• Data shown:
^^^^
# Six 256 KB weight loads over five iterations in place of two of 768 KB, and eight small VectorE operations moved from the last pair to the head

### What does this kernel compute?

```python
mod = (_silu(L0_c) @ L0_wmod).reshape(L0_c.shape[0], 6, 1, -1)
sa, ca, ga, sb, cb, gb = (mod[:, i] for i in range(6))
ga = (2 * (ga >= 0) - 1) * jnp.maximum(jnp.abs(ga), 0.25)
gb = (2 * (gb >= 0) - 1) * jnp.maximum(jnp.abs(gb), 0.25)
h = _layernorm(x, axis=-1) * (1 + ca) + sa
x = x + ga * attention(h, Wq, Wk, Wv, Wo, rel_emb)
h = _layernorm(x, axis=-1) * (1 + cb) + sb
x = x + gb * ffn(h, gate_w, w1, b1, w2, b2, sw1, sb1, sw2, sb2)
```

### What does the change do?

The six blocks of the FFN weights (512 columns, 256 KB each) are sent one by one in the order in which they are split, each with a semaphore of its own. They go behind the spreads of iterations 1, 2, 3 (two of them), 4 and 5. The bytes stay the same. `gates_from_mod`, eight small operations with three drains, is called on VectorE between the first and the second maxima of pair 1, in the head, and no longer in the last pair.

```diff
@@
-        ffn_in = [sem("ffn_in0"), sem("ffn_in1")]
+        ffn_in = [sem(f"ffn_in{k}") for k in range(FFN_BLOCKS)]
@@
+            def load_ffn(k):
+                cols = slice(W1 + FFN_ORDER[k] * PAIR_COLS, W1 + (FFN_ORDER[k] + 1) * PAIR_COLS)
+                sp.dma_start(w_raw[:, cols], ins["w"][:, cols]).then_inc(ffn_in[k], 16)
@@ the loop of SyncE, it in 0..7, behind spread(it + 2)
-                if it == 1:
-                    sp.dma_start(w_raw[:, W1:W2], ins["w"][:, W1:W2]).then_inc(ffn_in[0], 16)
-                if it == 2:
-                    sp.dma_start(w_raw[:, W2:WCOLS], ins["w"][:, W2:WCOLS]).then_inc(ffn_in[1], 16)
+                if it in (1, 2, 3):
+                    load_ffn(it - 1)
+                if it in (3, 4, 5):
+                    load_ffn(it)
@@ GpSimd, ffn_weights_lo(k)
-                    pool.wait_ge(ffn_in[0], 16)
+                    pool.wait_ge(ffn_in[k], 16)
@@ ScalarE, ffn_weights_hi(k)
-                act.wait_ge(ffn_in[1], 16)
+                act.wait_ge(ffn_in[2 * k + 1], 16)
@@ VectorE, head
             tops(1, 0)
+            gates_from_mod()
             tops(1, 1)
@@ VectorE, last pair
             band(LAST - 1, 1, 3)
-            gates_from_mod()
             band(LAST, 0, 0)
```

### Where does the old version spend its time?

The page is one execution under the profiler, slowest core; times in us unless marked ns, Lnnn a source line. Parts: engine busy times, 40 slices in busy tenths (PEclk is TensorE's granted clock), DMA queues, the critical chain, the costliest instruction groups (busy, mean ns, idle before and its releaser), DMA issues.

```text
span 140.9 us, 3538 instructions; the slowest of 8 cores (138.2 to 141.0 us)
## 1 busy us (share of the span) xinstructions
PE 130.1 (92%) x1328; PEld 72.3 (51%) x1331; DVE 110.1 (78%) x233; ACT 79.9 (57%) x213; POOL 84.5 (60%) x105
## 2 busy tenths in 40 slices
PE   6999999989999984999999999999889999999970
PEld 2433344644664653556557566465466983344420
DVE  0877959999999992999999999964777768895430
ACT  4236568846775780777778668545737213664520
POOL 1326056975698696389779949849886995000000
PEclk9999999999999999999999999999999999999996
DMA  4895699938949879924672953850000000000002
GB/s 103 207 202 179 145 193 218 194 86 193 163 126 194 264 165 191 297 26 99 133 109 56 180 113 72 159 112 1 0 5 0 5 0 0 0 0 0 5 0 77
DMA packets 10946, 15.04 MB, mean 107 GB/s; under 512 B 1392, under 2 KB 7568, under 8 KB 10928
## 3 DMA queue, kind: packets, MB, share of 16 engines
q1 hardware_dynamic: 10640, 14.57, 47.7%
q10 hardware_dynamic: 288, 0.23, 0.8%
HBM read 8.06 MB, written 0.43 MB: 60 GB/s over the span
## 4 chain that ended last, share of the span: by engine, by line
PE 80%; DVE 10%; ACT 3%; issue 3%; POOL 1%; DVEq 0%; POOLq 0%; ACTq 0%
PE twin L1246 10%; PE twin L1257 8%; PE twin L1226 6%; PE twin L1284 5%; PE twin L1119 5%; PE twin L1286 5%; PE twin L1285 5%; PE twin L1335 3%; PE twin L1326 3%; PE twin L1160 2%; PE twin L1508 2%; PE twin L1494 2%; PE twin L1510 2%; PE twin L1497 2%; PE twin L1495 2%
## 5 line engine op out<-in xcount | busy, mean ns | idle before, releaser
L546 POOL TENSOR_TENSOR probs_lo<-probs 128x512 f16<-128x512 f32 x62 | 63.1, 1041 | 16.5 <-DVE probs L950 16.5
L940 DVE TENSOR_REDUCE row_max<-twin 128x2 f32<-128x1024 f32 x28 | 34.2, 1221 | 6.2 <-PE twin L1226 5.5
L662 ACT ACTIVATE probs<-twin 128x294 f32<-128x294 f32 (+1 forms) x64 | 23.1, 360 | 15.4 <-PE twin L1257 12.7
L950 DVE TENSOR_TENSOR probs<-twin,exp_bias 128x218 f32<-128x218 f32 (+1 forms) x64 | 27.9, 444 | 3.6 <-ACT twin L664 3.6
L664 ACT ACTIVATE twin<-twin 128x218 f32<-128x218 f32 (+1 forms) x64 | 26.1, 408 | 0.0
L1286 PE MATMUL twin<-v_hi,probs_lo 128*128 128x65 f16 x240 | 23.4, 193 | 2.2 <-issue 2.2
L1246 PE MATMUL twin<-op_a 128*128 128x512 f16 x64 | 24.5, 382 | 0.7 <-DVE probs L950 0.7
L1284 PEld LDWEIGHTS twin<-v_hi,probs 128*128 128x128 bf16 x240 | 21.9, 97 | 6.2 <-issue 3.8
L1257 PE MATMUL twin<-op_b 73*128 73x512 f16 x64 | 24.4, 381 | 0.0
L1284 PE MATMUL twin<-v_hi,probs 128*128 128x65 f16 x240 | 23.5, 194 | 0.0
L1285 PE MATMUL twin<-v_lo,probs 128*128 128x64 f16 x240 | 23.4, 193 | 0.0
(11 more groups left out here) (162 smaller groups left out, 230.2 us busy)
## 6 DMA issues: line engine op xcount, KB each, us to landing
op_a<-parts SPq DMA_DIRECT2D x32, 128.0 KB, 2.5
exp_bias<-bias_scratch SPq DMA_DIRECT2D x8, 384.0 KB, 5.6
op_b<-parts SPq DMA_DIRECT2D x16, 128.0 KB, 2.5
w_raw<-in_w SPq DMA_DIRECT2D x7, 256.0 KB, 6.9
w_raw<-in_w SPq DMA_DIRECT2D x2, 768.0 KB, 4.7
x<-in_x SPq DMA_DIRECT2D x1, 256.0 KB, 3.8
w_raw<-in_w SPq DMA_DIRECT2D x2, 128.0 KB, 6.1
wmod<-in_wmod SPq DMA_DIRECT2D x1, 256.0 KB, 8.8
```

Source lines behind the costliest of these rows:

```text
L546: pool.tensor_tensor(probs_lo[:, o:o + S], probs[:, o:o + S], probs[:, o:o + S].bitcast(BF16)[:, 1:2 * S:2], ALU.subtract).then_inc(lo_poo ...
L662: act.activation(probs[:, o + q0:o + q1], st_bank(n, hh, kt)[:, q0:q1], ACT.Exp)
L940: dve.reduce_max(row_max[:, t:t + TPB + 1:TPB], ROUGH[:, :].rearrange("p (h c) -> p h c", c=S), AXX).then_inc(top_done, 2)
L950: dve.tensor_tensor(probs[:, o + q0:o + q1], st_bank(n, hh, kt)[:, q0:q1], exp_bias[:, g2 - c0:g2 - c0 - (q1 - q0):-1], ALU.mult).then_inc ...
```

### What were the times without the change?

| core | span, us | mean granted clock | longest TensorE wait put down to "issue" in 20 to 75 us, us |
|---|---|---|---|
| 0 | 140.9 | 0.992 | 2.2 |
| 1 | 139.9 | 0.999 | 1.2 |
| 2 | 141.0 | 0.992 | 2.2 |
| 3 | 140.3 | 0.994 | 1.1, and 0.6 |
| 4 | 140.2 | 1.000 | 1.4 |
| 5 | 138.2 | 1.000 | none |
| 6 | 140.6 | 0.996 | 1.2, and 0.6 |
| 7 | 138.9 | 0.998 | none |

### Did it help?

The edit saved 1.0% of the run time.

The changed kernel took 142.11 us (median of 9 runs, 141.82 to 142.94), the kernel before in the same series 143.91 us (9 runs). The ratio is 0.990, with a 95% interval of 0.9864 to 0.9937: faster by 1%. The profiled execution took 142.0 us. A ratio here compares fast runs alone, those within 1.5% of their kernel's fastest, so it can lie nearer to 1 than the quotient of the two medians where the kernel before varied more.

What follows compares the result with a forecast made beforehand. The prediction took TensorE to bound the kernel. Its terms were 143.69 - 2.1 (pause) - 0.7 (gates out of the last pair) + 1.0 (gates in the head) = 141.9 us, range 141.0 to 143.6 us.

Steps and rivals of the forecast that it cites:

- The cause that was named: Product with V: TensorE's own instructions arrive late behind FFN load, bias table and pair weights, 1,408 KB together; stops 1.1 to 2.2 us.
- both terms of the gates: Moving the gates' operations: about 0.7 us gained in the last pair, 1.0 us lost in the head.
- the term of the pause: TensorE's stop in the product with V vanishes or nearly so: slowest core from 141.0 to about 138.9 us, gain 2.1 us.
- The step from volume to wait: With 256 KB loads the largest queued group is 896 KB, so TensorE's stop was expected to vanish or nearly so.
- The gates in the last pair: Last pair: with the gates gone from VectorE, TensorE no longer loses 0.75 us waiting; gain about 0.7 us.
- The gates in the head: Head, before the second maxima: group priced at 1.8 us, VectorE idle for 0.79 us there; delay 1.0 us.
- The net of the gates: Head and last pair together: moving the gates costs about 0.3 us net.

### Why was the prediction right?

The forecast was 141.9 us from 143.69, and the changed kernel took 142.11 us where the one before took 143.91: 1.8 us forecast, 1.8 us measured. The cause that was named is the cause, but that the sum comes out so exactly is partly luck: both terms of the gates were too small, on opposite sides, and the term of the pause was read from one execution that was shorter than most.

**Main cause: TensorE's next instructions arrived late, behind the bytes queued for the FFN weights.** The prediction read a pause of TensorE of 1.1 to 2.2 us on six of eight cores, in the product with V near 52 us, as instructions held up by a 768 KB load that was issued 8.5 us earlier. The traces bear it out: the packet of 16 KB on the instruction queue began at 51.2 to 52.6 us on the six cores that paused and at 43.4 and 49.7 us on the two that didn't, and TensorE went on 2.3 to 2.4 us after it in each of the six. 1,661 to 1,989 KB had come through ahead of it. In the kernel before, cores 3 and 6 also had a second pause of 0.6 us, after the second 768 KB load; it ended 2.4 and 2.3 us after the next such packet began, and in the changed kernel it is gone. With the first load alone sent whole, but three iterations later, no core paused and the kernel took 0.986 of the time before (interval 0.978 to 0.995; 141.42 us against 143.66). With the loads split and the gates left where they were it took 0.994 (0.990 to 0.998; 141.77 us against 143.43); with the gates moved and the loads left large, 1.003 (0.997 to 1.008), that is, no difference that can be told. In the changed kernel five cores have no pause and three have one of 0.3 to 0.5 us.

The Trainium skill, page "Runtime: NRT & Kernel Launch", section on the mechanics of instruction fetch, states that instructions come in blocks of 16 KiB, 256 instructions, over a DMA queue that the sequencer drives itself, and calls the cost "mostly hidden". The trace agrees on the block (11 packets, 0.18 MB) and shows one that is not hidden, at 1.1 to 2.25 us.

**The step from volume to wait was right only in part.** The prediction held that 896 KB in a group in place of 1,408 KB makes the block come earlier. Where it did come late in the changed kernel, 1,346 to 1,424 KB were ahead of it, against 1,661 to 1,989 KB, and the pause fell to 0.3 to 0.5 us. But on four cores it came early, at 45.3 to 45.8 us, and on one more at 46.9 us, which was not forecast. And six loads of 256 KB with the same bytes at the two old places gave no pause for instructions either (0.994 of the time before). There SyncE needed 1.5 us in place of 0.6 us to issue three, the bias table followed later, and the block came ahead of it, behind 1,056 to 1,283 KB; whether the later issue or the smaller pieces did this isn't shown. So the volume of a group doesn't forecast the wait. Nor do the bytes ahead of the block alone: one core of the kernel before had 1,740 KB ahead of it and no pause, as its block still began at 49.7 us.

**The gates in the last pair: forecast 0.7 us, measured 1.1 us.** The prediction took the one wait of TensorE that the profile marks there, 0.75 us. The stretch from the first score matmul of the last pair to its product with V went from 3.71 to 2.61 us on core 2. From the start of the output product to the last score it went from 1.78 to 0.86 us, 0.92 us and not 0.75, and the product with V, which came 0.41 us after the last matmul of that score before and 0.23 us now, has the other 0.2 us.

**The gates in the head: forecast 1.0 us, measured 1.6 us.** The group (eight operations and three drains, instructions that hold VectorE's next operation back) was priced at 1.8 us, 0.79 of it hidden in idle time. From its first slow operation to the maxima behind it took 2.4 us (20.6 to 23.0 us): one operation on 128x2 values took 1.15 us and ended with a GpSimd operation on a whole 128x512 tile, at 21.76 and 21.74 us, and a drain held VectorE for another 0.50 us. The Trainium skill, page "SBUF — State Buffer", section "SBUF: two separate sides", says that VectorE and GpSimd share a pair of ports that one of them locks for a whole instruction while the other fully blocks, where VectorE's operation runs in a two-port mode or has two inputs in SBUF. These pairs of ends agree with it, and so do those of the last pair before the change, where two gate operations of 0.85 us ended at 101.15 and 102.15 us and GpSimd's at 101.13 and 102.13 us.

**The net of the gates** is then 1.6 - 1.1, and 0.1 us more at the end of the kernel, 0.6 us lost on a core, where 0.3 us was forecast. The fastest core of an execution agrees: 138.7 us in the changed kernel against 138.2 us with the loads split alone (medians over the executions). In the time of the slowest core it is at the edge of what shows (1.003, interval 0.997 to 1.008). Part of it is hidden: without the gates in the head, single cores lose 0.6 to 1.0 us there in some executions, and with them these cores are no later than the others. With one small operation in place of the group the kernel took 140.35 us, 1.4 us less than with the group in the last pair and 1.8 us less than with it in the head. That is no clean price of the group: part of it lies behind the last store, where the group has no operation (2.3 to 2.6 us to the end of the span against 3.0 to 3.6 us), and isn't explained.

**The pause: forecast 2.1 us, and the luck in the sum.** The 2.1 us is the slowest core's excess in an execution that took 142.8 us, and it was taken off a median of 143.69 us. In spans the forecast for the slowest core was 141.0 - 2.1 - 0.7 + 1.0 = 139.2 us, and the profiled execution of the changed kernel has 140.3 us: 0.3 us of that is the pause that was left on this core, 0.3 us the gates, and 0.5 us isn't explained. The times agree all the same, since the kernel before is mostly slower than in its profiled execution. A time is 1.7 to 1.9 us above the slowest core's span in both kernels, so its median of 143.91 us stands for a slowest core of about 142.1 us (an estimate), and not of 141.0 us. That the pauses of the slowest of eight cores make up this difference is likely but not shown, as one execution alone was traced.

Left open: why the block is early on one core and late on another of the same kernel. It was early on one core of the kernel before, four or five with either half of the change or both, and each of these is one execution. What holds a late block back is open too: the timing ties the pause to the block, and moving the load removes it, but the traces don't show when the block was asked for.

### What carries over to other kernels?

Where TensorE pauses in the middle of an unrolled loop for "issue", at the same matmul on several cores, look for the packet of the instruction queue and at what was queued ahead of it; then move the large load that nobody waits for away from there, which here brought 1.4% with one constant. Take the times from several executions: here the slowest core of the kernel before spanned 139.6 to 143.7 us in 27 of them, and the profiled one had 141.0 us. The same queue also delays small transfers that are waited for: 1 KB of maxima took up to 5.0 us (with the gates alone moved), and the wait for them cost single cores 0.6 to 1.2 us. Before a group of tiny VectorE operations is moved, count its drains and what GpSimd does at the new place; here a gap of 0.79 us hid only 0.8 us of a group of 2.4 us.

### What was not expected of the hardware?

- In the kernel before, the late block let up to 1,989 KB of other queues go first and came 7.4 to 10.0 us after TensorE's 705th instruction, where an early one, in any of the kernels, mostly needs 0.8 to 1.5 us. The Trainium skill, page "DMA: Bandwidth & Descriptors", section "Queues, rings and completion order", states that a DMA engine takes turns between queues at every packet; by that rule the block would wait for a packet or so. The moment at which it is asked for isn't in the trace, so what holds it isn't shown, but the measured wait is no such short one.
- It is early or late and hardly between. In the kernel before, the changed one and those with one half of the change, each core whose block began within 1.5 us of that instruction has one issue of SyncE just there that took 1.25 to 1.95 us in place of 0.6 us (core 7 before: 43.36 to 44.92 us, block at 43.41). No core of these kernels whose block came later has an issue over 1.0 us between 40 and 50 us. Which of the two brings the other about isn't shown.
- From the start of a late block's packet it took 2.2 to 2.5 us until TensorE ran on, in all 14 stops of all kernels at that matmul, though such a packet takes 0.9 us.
^^^^
• Exercise description:
Your response should be the lines of the entries above that include the string "xcount".

• Task solution:
## 5 line engine op out<-in xcount | busy, mean ns | idle before, releaser
## 6 DMA issues: line engine op xcount, KB each, us to landing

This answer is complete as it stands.